Com o casario recuperado e a chegada de bares e restaurantes, a Rua do Bom Jesus consolidou-se, ao longo dos anos 1990, como polo de entretenimento e turismo, conhecido como Polo Bom Jesus. Shows e apresentações culturais passaram a ocupar palcos montados no fim da via.

Mapa do Plano de Reabilitação do Bairro do Recife separa a ilha em polos de interesse, com o Polo Rua do Bom Jesus está com a cor verde

“Pernambucanos e turistas passaram a frequentar a Rua do Bom Jesus em massa, a ponto de, nos finais de semana, ser difícil encontrar cadeiras nas calçadas”, recorda o produtor cultural Paulo Braz, no livro Meu Peito É Feito de Festa (2019).

Na mesma década, a Rua da Moeda também passou por um processo de ocupação, marcado pela abertura de bares de perfil alternativo e pela presença de um público mais jovem, impulsionado por iniciativas como o festival Rec-Beat e o bar Pina de Copacabana.

Segundo Paulo Braz, a descontinuidade do Escritório do Bairro do Recife após o fim da gestão Jarbas contribuiu para a instabilidade do Polo Bom Jesus. Era o órgão que garantia, por exemplo, a articulação entre poder público e iniciativa privada, além de ações de segurança. “Há também um processo cíclico, às vezes rápido, entre o nascimento e o desaparecimento de certos lugares ‘da moda’ no Recife”, observa o empresário, atualmente à frente do restaurante Frege, na Avenida Rio Branco.

Atualidade

Guia interativo de estabelecimentos do Bairro do Recife foi lançado pelo Porto Digital

Transformada em boulevard em 2017, a Avenida Rio Branco passou a concentrar novos empreendimentos, como o Armazém Rio Branco, a Bodega do Véio e o próprio Frege, além de quiosques. Outros espaços seguem surgindo nos arredores.
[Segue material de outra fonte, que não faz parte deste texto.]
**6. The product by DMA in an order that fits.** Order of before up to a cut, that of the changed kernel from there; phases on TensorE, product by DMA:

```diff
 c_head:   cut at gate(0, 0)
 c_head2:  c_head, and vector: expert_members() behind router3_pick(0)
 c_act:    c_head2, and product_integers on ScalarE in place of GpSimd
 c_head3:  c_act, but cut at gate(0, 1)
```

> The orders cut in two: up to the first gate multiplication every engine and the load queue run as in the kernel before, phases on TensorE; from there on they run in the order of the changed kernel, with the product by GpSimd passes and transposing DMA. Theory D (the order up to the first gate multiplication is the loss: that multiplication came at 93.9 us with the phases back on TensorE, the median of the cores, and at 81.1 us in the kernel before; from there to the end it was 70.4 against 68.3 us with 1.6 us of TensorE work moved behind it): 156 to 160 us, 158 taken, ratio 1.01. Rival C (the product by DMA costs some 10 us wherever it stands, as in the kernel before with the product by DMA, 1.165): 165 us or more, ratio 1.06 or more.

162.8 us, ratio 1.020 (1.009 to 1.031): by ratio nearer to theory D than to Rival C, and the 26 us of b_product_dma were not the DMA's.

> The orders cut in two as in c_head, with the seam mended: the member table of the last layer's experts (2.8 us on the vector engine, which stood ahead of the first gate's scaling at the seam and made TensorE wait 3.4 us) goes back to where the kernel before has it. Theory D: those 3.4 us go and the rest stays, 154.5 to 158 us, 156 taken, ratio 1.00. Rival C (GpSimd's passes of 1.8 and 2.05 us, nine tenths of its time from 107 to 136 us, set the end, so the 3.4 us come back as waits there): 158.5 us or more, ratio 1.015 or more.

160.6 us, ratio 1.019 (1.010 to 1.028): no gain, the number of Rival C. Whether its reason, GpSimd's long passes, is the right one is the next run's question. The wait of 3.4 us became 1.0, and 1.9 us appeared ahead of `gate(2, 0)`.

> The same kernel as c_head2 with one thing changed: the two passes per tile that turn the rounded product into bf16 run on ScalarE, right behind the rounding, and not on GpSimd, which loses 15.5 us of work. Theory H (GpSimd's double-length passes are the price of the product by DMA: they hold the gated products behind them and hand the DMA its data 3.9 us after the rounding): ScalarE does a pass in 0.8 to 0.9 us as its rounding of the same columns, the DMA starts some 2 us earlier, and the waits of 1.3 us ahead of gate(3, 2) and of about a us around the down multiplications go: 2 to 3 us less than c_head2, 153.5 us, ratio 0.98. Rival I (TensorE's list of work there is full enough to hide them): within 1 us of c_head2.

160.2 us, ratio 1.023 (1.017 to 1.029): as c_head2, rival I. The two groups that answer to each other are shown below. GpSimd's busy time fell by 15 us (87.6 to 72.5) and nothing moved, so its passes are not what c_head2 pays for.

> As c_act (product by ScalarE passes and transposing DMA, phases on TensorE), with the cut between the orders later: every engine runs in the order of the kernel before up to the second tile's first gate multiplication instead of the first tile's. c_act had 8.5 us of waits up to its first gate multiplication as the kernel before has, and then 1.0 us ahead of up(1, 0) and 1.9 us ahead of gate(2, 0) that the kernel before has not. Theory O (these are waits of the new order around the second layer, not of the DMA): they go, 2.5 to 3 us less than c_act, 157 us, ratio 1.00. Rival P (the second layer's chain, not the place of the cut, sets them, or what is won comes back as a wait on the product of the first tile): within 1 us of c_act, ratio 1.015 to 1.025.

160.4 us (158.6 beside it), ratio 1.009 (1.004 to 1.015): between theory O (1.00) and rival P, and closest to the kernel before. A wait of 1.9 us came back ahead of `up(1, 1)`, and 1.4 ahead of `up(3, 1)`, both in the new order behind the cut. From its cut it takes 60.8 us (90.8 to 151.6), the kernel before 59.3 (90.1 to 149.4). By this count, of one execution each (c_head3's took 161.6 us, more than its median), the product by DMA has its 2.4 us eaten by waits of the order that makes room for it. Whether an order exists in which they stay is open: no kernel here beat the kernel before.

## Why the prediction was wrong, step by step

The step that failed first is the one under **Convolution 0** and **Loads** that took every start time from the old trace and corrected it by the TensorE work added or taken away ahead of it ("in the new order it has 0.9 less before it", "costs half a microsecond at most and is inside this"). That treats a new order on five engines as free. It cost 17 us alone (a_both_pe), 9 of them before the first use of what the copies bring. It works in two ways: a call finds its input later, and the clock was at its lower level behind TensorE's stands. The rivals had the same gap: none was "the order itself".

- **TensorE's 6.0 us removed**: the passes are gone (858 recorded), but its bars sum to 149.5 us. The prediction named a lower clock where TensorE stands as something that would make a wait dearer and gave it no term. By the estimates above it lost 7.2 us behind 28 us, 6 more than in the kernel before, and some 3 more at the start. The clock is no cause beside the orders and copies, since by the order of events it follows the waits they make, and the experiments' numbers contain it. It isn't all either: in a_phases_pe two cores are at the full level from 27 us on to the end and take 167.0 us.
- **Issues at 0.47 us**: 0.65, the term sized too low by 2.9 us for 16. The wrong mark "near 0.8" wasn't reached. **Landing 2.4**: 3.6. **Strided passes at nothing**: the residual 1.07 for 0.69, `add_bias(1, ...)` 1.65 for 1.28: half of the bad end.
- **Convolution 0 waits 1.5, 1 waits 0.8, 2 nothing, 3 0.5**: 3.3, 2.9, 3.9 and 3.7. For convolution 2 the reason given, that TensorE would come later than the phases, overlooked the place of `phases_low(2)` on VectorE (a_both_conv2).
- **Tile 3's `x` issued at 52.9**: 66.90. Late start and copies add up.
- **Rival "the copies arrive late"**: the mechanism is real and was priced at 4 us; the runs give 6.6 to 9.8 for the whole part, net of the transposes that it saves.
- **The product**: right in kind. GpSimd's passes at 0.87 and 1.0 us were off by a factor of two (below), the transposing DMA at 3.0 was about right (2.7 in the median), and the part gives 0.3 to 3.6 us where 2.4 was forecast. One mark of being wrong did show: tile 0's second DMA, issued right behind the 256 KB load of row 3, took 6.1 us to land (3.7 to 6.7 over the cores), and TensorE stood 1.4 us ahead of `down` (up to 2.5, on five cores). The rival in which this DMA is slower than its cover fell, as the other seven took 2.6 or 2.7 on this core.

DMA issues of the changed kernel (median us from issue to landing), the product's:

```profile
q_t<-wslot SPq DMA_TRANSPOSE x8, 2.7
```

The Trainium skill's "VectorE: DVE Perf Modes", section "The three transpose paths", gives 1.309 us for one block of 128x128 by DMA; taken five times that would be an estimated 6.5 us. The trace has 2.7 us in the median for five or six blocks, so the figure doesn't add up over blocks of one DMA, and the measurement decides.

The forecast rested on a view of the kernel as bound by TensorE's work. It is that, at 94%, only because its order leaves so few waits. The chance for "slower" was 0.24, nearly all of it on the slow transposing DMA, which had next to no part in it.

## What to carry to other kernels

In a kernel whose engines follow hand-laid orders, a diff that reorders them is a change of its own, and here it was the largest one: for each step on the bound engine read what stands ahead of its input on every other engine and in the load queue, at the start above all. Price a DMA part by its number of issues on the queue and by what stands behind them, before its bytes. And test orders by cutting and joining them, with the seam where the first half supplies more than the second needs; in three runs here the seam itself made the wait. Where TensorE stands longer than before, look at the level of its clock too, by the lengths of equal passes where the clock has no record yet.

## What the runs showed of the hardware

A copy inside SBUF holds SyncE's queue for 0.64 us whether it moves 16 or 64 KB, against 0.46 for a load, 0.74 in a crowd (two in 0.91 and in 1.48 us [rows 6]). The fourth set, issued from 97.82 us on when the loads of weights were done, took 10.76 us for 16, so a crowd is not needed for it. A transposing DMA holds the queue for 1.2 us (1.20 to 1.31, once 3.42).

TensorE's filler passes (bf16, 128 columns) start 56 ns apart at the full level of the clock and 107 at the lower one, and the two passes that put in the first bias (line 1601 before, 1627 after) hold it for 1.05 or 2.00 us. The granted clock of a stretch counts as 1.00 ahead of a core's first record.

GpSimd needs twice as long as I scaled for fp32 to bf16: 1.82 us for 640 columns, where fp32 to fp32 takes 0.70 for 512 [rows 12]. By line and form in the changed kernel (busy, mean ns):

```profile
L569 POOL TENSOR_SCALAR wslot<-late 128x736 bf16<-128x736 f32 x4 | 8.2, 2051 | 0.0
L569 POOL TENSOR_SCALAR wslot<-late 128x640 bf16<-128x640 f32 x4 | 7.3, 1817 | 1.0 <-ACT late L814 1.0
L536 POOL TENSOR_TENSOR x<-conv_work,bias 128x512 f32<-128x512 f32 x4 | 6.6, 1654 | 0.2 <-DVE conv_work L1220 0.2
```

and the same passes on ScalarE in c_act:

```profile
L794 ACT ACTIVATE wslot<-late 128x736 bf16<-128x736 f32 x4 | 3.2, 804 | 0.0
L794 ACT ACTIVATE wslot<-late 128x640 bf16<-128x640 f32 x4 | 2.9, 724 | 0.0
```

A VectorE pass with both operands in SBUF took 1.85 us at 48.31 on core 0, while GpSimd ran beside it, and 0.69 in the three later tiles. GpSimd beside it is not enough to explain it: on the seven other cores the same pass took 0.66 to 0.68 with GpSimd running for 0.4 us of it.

Já a Rua do Bom Jesus mantém movimento intenso nas noites de sexta e sábado, sobretudo nas imediações da Praça do Arsenal, com bares como o Venda do Bom Jesus, que aposta em música ao vivo, e o Bexiga, voltado a um público mais jovem.

Em 2024, o Porto Digital lançou um guia interativo reunindo estabelecimentos do bairro — entre bares, cafés, restaurantes, espaços culturais e estacionamentos. O levantamento identificou mais de 100 pontos de interesse, incluindo 42 restaurantes, 20 bares, 39 cafés e lanchonetes, além de cinema, teatros, museus, galerias de arte e áreas de estacionamento. O acesso é gratuito e está disponível online.